The yaml file has an optional global meta data section:

root (optional): root folder for all the data sources in the yaml file. If not provided the folder of where the yaml file is located will be used as root. This is used in combination with each data source path argument to avoid repetition.
version (recommended): data catalog version; we recommend calendar versioning <https://calver.org/>
category (optional): used if all data source in catalog belong to the same category. Usual categories within HydroMT are geography, topography, hydrography, meteo, landuse, ocean, socio-economic, observed data but the user is free to define its own categories.

The following are required data source arguments:

data_type: type of input data. Either RasterDataset, GeoDataset or GeoDataFrame.
driver: data_type specific driver to read a dataset, see overview below.
path: path to the data file. Relative paths are combined with the global root option of the yaml file (if available) or the directory of the yaml file itself. To read multiple files in a single dataset (if supported by the driver) a string glob in the form of "path/to/my/files/*.nc" can be used. The filenames can be further specified with {variable}, {year} and {month} keys to limit which files are being read based on the get_data request in the form of "path/to/my/files/{variable}_{year}_{month}.nc". Note that month is by default not zero-padded (e.g. January 2012 is stored as "path/to/my/files/{variable}_2012_1.nc"). Users can optionally add a formatting string to define how the key should be read. For example, in a path written as "path/to/my/files/{variable}_{year}_{month:02d}.nc", the month always has two digits and is zero-padded for Jan-Sep (e.g. January 2012 is stored as "path/to/my/files/{variable}_2012_01.nc").

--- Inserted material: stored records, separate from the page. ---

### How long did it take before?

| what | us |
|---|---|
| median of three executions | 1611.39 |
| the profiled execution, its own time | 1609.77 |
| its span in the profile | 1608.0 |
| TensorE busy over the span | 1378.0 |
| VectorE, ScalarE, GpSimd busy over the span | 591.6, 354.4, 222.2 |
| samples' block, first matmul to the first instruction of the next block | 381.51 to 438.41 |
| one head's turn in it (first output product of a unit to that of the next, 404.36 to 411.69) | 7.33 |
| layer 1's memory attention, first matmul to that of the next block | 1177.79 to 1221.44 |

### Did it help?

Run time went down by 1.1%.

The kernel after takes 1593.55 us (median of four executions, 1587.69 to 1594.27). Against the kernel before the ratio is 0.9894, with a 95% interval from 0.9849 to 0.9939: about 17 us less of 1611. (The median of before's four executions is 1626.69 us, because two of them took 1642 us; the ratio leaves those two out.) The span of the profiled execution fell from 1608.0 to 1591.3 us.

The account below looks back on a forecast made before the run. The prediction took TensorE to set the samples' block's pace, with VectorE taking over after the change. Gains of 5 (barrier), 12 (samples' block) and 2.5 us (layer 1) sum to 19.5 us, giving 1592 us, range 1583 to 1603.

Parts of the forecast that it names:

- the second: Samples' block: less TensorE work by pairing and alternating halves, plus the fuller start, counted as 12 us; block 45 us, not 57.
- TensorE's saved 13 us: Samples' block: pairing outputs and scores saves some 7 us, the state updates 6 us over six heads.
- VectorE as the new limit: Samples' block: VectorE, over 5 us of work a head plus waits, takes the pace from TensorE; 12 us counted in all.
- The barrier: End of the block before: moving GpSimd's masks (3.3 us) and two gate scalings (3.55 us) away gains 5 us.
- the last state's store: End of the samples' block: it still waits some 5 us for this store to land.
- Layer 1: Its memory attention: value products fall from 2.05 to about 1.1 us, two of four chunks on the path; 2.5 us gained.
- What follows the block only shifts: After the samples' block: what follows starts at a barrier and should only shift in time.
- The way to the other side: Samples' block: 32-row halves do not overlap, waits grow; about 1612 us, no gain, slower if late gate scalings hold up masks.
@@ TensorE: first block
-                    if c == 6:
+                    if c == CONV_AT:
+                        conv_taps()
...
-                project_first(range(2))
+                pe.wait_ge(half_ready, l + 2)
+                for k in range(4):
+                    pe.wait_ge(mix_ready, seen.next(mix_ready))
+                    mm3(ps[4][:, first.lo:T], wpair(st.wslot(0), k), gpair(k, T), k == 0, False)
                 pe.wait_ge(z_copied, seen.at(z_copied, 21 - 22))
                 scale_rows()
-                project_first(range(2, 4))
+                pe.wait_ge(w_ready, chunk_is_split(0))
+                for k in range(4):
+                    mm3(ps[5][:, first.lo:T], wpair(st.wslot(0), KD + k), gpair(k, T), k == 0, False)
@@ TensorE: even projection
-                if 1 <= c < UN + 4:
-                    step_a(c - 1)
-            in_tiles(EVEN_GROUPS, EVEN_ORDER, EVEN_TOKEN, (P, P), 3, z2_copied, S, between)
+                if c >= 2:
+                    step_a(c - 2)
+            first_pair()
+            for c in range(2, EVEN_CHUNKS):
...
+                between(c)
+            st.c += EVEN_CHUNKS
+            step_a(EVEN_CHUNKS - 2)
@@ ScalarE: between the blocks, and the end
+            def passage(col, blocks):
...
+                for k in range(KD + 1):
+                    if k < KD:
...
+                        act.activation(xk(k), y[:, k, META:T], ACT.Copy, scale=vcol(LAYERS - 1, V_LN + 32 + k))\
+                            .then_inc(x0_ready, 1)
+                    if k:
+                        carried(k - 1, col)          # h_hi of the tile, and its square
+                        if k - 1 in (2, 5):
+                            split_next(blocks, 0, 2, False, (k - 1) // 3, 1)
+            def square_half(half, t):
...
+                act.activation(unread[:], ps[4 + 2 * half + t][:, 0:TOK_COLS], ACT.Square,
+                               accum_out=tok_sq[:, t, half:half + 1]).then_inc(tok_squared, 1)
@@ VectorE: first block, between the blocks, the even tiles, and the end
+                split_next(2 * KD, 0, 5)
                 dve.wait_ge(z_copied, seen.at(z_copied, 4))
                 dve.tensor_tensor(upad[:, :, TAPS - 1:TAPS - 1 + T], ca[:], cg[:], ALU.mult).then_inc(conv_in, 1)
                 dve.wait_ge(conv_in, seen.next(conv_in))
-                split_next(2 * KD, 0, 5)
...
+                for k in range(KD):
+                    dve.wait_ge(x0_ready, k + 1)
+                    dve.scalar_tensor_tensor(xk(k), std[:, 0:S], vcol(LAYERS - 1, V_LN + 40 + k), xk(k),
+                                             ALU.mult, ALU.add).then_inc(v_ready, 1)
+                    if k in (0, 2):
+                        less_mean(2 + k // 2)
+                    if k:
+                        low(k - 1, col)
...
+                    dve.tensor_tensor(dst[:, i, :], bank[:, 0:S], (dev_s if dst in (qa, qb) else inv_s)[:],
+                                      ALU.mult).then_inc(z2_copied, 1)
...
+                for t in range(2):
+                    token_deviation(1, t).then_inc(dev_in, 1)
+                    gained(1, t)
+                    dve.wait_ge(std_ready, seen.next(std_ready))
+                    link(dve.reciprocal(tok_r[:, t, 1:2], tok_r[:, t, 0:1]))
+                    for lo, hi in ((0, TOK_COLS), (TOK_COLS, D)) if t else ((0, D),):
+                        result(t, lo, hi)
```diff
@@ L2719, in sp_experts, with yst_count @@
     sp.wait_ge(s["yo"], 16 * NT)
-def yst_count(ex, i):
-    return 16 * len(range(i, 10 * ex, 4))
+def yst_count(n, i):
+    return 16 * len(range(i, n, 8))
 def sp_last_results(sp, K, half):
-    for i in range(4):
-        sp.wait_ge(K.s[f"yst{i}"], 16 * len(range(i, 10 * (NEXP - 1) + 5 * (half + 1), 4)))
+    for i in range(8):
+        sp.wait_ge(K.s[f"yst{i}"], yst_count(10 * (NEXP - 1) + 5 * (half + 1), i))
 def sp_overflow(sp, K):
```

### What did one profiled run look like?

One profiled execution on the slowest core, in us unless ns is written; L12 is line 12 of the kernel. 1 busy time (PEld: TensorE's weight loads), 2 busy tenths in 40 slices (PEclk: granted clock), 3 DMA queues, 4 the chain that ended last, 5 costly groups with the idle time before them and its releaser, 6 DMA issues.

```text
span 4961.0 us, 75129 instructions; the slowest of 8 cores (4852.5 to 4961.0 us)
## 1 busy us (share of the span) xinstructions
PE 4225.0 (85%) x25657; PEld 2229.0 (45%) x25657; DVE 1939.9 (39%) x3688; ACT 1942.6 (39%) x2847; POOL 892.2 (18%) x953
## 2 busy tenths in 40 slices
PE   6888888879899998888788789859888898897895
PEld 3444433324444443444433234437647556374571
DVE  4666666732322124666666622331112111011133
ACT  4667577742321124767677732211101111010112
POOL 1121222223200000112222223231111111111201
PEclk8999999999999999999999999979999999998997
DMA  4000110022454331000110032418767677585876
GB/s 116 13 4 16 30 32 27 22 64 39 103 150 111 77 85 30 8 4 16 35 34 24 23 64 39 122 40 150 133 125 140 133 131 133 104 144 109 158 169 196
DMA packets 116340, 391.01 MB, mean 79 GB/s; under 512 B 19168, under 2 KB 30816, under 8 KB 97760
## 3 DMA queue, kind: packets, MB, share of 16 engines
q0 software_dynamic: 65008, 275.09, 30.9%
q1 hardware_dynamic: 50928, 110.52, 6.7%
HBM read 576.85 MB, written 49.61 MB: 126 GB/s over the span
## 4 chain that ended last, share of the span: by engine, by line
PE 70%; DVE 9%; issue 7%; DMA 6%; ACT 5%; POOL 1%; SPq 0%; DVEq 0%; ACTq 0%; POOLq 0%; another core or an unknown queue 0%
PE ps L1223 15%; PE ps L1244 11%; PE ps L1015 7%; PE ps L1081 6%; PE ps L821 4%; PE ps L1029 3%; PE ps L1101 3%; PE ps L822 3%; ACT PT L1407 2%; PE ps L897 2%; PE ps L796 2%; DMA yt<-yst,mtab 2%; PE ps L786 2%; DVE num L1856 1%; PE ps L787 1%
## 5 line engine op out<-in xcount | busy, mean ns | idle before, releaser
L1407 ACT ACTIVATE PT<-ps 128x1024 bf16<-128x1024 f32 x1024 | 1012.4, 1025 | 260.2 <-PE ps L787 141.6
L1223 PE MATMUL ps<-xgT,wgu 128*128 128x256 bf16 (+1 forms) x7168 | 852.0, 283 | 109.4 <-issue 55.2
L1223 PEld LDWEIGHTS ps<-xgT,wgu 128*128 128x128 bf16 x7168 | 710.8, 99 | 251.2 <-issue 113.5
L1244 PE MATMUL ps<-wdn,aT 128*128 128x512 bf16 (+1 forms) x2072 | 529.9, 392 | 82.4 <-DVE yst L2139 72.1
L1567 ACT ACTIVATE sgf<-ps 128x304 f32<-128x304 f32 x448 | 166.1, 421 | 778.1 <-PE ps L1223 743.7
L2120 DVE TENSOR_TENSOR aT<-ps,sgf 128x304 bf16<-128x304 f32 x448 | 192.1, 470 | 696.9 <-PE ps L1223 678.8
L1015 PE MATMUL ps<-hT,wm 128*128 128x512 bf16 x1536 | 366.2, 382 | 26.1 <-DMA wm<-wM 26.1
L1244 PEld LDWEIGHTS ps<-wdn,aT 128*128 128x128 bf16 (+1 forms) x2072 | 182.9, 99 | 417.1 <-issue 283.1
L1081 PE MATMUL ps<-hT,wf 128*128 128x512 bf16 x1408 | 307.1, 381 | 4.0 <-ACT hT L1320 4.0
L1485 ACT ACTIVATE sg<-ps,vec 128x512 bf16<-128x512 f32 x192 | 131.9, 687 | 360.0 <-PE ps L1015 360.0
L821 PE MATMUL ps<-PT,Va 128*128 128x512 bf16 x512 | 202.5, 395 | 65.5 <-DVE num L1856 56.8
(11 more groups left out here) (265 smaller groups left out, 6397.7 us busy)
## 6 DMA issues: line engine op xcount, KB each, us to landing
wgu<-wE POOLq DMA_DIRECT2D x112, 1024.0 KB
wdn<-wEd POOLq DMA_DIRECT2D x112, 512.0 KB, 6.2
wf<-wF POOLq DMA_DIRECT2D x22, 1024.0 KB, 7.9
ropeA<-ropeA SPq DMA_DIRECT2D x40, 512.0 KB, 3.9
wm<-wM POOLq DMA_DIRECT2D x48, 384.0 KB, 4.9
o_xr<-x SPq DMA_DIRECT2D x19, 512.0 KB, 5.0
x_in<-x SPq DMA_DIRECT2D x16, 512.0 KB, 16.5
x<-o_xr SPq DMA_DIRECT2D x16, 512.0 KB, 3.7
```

A full list of optional data source arguments is given below

Note

The alias argument will be deprecated and should no longer be used, see github issue for more information

Warning

Using cloud data is still experimental and only supported for DataFrame, RasterDataset and Geodataset with zarr. RasterDataset with raster driver is also possible but in case of multiple files (mosaic) we strongly recommend using a vrt file for speed and computation efficiency.